Prozesse Tupfer bei OP vergessen: Verwarnung und Geldbuße für Chirurg

Wegen schwerer Fehler bei einer Brustoperation hat das Amtsgericht Hamburg einen Schönheitschirurgen zu einer Verwarnung mit Geldstrafe auf Bewährung verurteilt.

Hamburg. Als Auflage muss er 4000 Euro an eine gemeinnützige Organisation zahlen. Der 54-Jährige legte am Freitag ein Geständnis ab und drückte mehrfach sein Bedauern aus. Er hatte Anfang Juni 2012 eine junge Frau operiert, um ihre Brüste zu verkleinern. Dabei achtete er nach eigenen Angaben nicht auf die Zahl der verwendeten Tupfer. Einer blieb in der rechten Brust. Die Operationswunde heilte nicht.

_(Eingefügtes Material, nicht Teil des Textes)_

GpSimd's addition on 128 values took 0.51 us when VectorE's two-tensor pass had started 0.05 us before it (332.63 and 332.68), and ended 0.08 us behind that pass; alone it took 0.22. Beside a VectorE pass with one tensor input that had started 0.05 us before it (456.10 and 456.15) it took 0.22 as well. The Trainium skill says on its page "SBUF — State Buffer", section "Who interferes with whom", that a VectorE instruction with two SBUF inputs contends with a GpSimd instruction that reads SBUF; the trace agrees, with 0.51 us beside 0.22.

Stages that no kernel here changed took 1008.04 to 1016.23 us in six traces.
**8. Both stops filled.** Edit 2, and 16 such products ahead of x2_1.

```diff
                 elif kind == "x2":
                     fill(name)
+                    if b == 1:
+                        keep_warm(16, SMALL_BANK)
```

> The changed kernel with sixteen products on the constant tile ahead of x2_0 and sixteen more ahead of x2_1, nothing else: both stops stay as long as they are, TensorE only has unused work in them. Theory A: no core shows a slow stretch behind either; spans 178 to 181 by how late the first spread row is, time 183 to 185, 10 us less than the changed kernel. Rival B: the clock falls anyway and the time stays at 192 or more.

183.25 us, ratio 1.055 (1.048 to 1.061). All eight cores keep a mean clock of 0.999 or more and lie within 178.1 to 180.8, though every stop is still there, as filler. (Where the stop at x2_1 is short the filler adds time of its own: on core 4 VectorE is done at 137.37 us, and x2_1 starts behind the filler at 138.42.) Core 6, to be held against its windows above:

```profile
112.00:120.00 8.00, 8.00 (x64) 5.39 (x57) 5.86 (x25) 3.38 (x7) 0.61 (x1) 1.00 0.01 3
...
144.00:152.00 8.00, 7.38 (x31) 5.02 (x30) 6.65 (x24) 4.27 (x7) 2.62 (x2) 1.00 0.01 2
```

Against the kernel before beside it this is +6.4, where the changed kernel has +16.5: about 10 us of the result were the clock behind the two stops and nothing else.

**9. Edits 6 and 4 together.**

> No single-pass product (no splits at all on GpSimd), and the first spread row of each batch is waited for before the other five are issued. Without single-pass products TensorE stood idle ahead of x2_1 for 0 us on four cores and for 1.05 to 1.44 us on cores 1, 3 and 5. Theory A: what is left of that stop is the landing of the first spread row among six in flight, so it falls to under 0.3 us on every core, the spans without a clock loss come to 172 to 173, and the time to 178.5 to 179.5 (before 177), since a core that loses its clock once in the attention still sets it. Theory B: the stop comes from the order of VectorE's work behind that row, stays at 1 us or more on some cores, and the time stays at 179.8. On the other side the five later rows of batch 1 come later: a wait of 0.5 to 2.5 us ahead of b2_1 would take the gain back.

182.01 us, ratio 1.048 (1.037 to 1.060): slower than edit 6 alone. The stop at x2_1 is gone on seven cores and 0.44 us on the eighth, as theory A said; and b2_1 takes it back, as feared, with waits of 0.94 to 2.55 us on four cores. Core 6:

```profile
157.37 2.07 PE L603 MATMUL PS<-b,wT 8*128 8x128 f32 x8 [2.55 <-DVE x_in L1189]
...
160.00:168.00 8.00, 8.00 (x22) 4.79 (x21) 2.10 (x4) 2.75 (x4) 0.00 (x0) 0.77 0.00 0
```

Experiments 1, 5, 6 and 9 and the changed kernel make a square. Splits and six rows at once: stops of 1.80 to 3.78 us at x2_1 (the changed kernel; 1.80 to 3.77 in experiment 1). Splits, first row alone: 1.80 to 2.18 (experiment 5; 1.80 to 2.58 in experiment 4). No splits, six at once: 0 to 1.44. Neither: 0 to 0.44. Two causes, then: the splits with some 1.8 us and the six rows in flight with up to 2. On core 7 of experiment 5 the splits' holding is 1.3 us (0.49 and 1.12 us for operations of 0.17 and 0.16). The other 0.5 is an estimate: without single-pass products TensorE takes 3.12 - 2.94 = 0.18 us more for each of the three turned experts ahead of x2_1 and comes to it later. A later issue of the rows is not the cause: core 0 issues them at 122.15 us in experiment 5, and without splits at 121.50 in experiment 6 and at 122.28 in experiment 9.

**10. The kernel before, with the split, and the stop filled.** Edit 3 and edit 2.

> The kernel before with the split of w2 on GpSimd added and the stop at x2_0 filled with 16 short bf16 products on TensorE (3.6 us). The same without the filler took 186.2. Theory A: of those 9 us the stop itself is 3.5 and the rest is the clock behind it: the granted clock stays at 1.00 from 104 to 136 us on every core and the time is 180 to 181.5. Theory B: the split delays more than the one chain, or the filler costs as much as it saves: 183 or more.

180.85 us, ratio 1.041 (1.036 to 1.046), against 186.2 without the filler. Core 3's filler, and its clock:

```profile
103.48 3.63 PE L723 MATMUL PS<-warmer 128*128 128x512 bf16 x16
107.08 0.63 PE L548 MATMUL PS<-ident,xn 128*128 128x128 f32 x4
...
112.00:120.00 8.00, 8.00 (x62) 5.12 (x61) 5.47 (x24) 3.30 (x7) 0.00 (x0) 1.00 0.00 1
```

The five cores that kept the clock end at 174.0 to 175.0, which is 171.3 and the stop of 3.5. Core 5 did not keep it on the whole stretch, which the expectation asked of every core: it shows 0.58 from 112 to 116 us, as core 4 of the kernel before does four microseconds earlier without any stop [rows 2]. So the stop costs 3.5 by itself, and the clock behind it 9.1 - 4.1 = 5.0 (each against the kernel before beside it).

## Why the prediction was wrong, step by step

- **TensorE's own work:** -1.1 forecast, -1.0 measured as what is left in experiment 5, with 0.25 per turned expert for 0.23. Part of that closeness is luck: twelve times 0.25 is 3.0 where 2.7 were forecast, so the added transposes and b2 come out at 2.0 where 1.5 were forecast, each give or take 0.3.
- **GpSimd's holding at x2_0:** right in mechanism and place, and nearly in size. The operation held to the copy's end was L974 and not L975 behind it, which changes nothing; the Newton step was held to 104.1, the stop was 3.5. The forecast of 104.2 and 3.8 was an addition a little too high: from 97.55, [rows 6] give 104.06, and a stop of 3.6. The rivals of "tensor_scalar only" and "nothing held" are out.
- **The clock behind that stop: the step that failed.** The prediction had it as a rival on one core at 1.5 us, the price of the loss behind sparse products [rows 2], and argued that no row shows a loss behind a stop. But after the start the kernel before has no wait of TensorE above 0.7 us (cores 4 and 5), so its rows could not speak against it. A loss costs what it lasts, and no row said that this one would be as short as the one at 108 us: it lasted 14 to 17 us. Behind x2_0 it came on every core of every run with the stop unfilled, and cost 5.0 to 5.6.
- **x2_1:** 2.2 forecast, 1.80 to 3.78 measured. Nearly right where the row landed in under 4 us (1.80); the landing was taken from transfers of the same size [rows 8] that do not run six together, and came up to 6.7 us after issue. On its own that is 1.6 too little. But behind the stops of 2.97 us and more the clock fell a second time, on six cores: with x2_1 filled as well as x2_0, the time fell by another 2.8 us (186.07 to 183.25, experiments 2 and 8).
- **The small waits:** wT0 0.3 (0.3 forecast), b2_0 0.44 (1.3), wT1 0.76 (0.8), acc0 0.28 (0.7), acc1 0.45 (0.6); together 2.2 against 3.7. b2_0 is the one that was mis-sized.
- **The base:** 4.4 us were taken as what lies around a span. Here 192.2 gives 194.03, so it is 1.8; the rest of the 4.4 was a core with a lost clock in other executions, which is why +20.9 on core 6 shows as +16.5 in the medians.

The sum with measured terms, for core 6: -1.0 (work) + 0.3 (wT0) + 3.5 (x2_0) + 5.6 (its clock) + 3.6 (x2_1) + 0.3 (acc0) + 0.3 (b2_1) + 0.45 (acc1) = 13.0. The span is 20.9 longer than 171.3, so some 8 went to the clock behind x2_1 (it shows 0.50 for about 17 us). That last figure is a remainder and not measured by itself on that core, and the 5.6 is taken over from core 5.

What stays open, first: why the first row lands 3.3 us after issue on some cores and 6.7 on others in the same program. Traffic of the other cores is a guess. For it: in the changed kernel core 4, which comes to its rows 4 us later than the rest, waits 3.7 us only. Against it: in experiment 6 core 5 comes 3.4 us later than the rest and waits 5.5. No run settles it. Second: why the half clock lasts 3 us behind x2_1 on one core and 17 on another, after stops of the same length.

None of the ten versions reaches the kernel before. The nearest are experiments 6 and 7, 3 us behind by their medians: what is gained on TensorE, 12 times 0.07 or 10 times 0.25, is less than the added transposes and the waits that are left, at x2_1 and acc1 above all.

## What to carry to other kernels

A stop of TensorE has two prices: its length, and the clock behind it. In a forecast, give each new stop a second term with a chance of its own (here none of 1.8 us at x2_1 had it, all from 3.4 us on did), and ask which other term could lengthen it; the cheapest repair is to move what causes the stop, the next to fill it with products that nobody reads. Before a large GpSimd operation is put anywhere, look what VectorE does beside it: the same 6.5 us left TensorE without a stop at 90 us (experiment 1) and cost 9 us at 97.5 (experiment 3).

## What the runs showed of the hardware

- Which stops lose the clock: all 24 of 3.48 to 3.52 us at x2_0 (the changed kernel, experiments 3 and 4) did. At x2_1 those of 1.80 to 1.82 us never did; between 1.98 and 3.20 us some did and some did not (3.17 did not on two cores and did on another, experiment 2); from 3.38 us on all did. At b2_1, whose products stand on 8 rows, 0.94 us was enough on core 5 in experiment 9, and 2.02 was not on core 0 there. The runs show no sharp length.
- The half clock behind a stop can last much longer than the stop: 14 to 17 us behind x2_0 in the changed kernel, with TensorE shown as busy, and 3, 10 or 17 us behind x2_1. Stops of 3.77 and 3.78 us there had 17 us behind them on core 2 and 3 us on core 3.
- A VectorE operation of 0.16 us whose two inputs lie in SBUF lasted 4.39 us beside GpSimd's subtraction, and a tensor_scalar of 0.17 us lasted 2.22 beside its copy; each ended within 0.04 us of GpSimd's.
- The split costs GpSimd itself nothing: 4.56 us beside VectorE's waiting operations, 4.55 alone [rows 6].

Nach drei Monaten unternahm er einen weiteren Eingriff, ohne die eigentliche Ursache, den Tupfer, zu entfernen. Dieser wurde erst bei einer dritten OP in einem anderen Krankenhaus entdeckt. Dabei musste auch inzwischen abgestorbenes Gewebe entfernt werden, so dass die Frau eine irreversible Asymmetrie ihre Brüste zurückbehielt.